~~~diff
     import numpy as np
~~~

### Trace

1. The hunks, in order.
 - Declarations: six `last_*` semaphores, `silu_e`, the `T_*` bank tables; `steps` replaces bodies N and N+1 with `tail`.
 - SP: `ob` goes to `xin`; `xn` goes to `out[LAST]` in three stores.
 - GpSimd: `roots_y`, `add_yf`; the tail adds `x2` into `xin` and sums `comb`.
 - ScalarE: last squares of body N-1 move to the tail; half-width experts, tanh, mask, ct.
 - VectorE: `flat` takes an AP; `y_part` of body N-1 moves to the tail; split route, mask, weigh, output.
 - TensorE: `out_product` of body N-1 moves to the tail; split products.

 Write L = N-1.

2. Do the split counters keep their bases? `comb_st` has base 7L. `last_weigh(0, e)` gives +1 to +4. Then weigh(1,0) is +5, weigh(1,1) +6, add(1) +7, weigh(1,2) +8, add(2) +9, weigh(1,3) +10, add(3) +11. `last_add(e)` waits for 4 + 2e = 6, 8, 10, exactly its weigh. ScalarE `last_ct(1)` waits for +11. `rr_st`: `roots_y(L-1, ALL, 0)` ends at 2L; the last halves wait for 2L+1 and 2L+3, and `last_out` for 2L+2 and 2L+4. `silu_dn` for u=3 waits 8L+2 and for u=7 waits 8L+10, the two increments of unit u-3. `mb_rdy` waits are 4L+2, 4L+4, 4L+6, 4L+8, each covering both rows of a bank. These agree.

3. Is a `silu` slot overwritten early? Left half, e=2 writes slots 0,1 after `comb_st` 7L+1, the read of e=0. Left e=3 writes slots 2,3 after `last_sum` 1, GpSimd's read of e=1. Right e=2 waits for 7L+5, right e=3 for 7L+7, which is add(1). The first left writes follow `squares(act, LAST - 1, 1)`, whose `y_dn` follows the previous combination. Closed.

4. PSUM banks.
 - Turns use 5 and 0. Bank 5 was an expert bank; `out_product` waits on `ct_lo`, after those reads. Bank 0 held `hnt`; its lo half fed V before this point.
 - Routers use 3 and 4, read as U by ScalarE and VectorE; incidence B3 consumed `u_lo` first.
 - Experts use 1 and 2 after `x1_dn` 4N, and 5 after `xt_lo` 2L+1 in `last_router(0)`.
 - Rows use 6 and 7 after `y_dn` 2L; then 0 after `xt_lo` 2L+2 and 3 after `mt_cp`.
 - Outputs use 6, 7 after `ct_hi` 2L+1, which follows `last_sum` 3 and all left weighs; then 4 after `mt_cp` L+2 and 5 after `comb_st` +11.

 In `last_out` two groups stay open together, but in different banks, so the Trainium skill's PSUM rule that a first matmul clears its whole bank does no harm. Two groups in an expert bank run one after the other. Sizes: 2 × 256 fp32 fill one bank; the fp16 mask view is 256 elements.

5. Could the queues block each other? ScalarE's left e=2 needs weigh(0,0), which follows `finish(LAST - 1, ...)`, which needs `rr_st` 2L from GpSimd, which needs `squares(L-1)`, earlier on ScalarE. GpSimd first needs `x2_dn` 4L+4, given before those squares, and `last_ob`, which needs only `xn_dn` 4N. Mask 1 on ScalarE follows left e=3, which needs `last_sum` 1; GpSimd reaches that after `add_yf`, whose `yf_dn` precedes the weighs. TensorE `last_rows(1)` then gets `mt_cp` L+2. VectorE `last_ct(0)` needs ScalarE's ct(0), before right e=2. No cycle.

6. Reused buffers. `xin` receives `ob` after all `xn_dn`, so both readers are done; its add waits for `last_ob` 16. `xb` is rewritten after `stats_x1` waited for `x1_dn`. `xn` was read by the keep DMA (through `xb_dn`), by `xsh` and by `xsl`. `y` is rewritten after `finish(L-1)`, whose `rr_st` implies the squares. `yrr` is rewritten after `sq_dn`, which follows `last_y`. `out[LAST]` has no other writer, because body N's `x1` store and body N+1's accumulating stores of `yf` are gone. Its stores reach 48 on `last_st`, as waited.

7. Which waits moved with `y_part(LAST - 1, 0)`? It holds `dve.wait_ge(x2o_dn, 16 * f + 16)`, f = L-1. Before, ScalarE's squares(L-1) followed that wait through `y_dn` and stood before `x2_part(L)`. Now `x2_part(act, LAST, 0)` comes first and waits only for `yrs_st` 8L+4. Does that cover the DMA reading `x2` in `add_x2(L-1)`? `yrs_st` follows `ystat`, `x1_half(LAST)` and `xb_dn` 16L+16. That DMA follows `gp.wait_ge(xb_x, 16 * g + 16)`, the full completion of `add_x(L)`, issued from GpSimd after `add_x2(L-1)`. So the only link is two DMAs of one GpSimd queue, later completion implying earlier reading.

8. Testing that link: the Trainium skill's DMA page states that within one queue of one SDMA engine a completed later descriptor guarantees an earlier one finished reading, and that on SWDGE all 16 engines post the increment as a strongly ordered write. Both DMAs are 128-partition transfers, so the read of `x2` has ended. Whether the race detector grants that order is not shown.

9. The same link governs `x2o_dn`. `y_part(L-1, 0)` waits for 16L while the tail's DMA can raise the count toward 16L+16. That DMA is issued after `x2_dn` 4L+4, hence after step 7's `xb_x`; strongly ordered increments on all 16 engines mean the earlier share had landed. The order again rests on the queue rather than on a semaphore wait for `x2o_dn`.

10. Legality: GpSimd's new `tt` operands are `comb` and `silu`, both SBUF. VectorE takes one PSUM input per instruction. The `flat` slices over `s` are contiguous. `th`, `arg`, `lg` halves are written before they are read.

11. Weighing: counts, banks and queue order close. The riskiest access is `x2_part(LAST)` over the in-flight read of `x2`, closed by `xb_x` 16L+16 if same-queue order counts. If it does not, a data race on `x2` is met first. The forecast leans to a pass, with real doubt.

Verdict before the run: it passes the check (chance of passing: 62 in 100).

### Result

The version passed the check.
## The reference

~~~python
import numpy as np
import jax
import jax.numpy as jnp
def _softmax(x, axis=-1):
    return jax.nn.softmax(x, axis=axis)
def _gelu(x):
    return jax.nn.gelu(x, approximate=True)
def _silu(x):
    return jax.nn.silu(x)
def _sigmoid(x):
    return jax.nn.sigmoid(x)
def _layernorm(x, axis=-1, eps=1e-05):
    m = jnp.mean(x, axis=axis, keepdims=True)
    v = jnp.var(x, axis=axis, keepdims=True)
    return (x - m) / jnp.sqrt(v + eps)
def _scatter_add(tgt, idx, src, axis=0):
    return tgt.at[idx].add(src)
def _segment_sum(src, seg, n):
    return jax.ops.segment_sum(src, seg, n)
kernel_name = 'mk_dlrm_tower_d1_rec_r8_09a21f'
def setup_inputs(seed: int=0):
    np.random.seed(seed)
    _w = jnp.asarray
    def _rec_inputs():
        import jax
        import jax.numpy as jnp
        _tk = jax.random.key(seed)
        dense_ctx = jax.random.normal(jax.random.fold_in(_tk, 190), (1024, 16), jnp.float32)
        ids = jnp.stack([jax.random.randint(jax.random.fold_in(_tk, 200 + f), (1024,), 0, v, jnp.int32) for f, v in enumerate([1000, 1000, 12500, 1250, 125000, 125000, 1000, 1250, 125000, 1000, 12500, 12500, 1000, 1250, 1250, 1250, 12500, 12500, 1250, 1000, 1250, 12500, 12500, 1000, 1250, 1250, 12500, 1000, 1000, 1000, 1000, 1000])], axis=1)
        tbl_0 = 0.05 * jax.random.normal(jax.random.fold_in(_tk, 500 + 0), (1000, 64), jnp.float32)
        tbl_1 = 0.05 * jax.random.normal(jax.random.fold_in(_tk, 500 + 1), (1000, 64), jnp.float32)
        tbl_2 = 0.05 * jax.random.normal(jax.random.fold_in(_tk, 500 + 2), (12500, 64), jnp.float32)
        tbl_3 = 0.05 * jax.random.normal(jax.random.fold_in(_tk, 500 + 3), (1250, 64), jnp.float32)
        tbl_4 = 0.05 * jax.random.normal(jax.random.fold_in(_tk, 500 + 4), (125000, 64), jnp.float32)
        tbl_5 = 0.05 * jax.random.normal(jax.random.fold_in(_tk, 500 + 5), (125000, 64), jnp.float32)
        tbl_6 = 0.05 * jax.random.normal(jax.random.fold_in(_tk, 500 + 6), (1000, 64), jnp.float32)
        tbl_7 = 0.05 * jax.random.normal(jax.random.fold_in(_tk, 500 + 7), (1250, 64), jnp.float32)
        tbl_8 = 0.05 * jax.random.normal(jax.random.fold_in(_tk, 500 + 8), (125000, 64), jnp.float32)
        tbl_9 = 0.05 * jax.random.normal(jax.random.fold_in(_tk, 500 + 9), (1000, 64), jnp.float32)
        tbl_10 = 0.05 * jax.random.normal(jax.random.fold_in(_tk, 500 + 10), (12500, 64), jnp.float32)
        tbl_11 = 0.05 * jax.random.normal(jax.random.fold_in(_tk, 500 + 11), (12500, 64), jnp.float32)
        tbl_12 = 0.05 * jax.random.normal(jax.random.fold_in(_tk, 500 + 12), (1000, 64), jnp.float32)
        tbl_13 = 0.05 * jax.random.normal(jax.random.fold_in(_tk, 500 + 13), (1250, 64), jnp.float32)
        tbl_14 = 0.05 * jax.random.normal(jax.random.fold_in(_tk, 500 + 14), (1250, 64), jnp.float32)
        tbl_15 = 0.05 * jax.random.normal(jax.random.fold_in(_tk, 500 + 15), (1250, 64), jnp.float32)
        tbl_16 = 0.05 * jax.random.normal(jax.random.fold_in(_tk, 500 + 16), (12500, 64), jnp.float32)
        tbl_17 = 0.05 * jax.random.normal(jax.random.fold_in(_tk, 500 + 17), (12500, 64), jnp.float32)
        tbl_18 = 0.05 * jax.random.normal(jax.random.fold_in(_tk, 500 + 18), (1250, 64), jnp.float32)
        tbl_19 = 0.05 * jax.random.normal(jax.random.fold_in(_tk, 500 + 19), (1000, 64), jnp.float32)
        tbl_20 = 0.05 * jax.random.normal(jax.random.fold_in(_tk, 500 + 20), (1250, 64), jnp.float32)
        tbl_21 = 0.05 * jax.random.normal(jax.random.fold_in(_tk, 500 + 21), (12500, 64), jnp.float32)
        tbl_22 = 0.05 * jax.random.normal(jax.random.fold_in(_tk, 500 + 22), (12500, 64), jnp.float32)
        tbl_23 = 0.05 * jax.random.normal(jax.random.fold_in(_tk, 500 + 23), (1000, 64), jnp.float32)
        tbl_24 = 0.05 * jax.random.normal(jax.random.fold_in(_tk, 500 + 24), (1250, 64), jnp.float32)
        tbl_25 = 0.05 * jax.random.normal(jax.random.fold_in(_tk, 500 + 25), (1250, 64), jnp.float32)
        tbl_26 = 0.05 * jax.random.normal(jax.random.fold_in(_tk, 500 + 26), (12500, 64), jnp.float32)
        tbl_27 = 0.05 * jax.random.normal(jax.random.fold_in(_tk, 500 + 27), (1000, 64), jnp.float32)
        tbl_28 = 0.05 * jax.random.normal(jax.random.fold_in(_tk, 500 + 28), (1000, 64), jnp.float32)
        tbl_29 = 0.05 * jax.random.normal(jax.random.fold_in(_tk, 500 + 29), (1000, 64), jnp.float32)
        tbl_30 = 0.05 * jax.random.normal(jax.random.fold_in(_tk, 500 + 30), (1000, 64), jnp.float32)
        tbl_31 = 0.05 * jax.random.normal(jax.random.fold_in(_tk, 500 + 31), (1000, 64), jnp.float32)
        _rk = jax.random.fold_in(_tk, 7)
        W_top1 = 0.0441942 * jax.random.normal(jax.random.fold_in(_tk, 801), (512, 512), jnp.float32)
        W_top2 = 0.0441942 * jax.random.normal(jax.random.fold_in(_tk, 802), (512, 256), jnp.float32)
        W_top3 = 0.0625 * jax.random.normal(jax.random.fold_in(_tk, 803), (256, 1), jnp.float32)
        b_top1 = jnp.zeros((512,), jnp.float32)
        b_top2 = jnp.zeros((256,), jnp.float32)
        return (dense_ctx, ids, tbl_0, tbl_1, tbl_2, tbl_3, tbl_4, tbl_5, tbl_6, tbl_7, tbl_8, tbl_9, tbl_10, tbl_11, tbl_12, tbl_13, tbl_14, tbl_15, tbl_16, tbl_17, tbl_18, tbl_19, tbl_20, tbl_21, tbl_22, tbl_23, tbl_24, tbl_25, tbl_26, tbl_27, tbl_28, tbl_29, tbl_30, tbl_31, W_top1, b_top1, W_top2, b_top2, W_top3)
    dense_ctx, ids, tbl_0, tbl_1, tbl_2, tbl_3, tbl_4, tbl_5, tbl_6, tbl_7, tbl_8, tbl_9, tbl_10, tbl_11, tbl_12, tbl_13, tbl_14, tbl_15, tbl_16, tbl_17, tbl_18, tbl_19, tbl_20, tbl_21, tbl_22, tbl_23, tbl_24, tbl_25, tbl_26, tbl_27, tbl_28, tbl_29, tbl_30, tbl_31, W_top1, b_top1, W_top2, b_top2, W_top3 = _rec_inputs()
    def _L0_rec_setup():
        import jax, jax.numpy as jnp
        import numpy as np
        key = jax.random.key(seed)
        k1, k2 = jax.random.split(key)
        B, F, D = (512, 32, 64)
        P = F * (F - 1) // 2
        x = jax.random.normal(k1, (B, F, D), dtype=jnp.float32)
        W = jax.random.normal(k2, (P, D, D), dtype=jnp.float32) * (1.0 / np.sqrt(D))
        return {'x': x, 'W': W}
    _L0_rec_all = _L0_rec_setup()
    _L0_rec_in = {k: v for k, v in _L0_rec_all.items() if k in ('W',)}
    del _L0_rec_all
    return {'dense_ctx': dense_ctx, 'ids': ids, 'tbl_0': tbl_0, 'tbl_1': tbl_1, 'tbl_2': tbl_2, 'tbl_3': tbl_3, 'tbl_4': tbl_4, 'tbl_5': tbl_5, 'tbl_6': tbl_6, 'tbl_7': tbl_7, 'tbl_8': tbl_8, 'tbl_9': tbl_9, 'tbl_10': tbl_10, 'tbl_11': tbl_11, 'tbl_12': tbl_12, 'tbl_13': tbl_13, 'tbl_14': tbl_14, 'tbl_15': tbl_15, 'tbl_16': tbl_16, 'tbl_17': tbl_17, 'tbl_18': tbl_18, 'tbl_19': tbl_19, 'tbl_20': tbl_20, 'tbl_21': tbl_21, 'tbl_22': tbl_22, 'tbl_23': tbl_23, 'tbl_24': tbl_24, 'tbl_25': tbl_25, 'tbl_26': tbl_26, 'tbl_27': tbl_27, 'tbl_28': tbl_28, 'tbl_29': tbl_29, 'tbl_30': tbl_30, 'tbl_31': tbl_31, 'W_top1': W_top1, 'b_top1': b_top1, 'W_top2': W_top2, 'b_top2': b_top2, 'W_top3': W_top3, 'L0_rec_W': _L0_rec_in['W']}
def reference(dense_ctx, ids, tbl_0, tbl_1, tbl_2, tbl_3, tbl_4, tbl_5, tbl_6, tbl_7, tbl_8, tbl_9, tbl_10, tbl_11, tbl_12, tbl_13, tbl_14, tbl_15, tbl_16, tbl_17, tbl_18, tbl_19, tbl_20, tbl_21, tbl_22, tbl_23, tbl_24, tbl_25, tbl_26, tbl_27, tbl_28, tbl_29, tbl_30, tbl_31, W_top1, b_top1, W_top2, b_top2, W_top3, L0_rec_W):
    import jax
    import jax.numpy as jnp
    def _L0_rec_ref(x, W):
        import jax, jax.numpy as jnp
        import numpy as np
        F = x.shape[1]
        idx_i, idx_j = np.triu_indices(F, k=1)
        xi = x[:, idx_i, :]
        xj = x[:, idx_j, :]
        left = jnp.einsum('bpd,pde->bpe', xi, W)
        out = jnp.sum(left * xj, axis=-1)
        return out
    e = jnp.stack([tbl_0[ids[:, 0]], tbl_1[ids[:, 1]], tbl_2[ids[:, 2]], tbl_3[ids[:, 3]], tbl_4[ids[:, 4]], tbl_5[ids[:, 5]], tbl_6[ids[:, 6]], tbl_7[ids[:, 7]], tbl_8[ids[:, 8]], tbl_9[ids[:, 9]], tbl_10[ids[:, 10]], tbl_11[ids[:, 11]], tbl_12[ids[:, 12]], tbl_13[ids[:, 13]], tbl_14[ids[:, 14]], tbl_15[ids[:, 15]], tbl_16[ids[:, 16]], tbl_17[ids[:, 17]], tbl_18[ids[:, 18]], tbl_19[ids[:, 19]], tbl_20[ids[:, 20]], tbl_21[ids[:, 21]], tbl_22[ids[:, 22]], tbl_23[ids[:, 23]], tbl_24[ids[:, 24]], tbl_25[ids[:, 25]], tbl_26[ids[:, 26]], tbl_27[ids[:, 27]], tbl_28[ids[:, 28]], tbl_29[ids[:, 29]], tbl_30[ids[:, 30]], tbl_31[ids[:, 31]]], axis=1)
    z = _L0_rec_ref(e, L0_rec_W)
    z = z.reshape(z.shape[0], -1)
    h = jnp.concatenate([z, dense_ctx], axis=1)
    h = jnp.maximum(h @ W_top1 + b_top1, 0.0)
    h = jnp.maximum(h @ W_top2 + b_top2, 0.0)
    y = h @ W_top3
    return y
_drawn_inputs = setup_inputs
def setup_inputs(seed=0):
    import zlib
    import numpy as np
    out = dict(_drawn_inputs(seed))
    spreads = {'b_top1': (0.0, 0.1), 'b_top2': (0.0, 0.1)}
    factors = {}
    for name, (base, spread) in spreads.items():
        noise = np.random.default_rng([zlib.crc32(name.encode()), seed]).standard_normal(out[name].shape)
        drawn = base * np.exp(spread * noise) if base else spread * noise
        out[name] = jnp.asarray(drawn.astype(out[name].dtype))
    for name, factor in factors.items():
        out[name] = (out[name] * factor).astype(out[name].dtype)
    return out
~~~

◆ Exercise prompt ◆
Go through the records above and copy every line holding the word "weighs".

◆ Written answer ◆
 - Outputs use 6, 7 after `ct_hi` 2L+1, which follows `last_sum` 3 and all left weighs; then 4 after `mt_cp` L+2 and 5 after `comb_st` +11.
5. Could the queues block each other? ScalarE's left e=2 needs weigh(0,0), which follows `finish(LAST - 1, ...)`, which needs `rr_st` 2L from GpSimd, which needs `squares(L-1)`, earlier on ScalarE. GpSimd first needs `x2_dn` 4L+4, given before those squares, and `last_ob`, which needs only `xn_dn` 4N. Mask 1 on ScalarE follows left e=3, which needs `last_sum` 1; GpSimd reaches that after `add_yf`, whose `yf_dn` precedes the weighs. TensorE `last_rows(1)` then gets `mt_cp` L+2. VectorE `last_ct(0)` needs ScalarE's ct(0), before right e=2. No cycle.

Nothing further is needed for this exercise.